Scenario 4: For scaleup to an industrial process of carbon dioxide sequestration, continuous processing of slag through the system is required. To meet this criteria, a steady-state METSIM model was set up to allow continuous feed of fresh slag to reactor 1 at the same rate as carbonated product was discharged from reactor 2. Carbon dioxide was introduced into reactor 2 and the aqueous solution was recirculated from reactor 2 to reactor 1. As a first approximation, reactor 1 was assumed to operate in back-mix mode with the composition of the discharged stream as an average for reactor 1. The steady-state model and the batch processing model, both of which used fresh slag (LMF slag 2 with 49.9 wt pct CaO), were compared.

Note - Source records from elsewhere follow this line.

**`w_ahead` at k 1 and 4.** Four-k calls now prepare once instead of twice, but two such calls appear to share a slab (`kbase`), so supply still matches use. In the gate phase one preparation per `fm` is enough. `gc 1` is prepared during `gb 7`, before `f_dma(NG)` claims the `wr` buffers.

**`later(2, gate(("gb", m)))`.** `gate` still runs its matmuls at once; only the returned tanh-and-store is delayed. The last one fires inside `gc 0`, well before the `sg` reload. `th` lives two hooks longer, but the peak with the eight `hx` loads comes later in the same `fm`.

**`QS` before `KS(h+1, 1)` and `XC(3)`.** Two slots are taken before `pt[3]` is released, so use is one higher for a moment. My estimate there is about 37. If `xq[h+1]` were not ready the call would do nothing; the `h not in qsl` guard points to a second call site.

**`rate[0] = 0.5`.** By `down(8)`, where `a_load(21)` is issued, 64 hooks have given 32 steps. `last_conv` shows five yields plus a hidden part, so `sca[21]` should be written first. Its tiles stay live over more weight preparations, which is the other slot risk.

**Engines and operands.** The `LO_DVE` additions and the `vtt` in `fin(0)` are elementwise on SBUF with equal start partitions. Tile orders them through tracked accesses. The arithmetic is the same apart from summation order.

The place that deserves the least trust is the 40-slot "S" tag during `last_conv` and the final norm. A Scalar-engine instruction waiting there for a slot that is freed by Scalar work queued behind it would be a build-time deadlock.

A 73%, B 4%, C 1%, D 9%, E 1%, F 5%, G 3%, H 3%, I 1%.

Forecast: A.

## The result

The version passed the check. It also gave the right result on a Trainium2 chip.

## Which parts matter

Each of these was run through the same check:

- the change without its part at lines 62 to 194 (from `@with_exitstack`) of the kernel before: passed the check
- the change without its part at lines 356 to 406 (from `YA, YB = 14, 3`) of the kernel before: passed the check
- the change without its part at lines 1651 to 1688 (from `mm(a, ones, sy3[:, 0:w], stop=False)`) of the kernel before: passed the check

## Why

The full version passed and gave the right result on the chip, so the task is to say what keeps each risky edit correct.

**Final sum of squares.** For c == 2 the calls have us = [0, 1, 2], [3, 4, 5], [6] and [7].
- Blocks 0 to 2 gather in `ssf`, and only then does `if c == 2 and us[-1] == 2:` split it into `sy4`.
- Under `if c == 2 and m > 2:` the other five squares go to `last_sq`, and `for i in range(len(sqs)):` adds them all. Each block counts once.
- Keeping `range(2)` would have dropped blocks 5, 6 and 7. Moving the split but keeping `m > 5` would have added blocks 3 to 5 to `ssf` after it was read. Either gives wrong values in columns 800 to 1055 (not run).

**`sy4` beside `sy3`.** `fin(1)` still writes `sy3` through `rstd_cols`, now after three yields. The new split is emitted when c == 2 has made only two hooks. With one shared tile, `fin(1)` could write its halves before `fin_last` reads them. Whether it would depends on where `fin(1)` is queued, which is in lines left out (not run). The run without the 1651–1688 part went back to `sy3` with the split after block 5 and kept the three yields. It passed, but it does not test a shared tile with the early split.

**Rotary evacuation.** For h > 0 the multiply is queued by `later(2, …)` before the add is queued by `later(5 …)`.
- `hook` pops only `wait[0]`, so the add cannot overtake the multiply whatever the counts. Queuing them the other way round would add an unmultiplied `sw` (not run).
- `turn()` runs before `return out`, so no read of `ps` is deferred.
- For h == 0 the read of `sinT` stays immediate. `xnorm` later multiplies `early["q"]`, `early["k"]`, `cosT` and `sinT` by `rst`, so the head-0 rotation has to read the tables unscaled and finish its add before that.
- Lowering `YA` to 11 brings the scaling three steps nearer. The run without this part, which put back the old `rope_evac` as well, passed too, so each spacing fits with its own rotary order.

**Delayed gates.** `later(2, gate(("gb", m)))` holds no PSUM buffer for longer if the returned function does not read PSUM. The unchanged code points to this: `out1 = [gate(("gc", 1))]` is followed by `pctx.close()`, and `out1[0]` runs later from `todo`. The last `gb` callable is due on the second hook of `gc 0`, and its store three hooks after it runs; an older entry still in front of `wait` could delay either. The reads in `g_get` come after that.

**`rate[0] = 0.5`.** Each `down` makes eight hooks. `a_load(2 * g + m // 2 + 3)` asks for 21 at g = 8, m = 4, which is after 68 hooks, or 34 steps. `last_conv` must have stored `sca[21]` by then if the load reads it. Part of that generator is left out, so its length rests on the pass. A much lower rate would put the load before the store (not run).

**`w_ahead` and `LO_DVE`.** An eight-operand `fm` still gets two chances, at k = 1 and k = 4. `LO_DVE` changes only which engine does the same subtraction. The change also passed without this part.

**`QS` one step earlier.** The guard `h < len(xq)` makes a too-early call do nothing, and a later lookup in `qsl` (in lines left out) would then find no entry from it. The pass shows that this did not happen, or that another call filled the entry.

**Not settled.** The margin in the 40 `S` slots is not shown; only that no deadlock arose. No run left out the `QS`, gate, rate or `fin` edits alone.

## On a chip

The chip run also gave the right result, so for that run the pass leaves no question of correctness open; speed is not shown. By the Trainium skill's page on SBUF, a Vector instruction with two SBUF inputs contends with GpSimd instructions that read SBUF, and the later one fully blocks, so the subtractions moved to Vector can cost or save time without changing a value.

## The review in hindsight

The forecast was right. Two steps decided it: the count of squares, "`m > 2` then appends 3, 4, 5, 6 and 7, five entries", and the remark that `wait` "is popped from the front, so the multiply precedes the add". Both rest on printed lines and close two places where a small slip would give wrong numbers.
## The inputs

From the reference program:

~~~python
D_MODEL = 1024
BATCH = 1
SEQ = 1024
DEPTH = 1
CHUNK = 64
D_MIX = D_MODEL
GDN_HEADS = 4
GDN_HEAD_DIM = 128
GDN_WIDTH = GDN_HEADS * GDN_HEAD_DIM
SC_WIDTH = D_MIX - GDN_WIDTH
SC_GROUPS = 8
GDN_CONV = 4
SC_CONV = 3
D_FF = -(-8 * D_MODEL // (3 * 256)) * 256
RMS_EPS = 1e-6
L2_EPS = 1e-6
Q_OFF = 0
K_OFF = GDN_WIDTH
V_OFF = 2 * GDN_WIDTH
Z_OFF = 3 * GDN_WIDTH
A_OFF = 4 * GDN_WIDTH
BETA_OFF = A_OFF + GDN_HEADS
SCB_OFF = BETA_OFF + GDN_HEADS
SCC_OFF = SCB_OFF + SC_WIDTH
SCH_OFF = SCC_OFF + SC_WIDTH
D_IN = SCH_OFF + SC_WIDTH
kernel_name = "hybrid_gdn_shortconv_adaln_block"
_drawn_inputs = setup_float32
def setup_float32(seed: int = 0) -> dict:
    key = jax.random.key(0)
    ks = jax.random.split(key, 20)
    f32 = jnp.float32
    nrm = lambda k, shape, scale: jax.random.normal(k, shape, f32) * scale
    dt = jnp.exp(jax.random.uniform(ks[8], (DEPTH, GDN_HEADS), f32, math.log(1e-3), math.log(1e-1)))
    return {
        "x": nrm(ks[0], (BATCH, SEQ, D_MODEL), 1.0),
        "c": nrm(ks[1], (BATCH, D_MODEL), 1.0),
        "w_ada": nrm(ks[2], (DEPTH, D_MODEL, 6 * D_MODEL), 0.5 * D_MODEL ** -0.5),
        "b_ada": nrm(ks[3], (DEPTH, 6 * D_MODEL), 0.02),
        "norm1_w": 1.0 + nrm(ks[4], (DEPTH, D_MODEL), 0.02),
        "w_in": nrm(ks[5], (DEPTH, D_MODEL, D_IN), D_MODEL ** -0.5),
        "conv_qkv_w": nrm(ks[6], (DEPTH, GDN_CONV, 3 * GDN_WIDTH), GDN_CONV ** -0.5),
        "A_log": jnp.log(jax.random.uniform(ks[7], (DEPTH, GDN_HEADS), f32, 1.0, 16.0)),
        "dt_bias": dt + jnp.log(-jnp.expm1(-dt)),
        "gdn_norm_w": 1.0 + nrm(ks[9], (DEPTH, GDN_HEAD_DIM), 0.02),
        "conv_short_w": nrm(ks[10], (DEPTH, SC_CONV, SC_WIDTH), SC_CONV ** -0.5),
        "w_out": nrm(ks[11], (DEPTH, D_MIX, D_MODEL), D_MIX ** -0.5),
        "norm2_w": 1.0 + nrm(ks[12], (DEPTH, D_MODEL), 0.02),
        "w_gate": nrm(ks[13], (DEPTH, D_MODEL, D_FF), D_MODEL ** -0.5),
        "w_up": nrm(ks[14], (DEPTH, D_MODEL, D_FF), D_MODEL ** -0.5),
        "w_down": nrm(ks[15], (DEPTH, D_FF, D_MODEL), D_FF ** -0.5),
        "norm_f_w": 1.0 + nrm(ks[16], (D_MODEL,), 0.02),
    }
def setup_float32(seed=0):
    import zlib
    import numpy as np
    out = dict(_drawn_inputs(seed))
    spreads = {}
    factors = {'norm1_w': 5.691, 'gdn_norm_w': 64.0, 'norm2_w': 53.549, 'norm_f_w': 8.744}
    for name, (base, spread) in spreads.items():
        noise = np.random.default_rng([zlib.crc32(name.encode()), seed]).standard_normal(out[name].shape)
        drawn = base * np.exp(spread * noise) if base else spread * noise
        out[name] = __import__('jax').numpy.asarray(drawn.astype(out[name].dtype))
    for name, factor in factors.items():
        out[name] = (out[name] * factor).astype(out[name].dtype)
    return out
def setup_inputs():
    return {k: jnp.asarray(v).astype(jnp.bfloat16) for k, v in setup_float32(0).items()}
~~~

In batch processing mode, the amount of slag carbonation increased steadily with reaction time, as shown in Figure 11(a). At 7 days (10,800 minutes) of processing in batch mode, ∼8 pct carbonation was achieved using 200-μm particles. In the steady-state processing mode and with a constant amount of slag throughput, the overall amount of carbonation depended on reactor 1 slag residence time and particle size (Figure 11(b)). A 200-μm particle at 7 days residence time achieved ∼8 pct carbonation, while a 20-μm particle achieved ∼22.5 pct carbonation at the same residence time, showing that particle size is critical. A 1000-μm particle achieved only ∼2 pct carbonation at the same residence time. Increasing the slag residence time of reactor 1 produces more carbonation. For a 200-μm particle, a 2-day residence time enabled ∼5 pct carbonation, while a 20-day residence time allowed ∼12 pct carbonation. While increasing the slag residence time in reactor 1 results in more carbonation, it also requires a larger reactor volume. Decreasing the slag residence time makes it possible to minimize the volume of reactor 1, but results in a simultaneous decrease in the level of slag carbonation in the discharged product. A balance can be realized between particle size and reactor residence time. When working to achieve a specific amount of carbonation, reducing the slag particle size allows for reduction in reactor residence time.

Fig. 11

Comparison of (a) batch carbonation in a 200-μm particle and (b) steady-state continuous carbonation using varying particle size of LMF slag 2 in reactor 1

Conclusions

The METSIM process simulation software was used to model several reactor design scenarios for hydrous carbonate sequestration of carbon dioxide using steelmaking slag. A two-stage reactor design was modeled in batch and continuous modes. The process allowed the introduction of water and slag into the first reactor and carbon dioxide into the second reactor, along with the possibility of recirculating the solution. A comparison of the scenarios shows that continuous calcium leaching by fresh water in the first reactor has the advantage of preventing the formation of a carbonate product layer on the slag particles, which could reduce the leaching efficiency. However, the water requirement in a continuous system is much higher than a recirculated system. To minimize the fresh water makeup, the spent leachate from the second reactor can be recirculated to the first reactor. This system’s main drawback is that the residual absorbed carbon dioxide in the recirculated water results in the formation of a calcium carbonate layer on the slag particles, which inhibits leaching of calcium ions. The product layer blinding effect can be partially overcome by increasing the slag surface area (i.e., decreasing the particle size) and increasing the residence time in the first reactor. The METSIM model showed that these two factors greatly affected the amount of calcium carbonated. The METSIM model was shown to be a useful tool for designing and optimizing carbon dioxide sequestration reactor systems based on different slag fractions and compositions.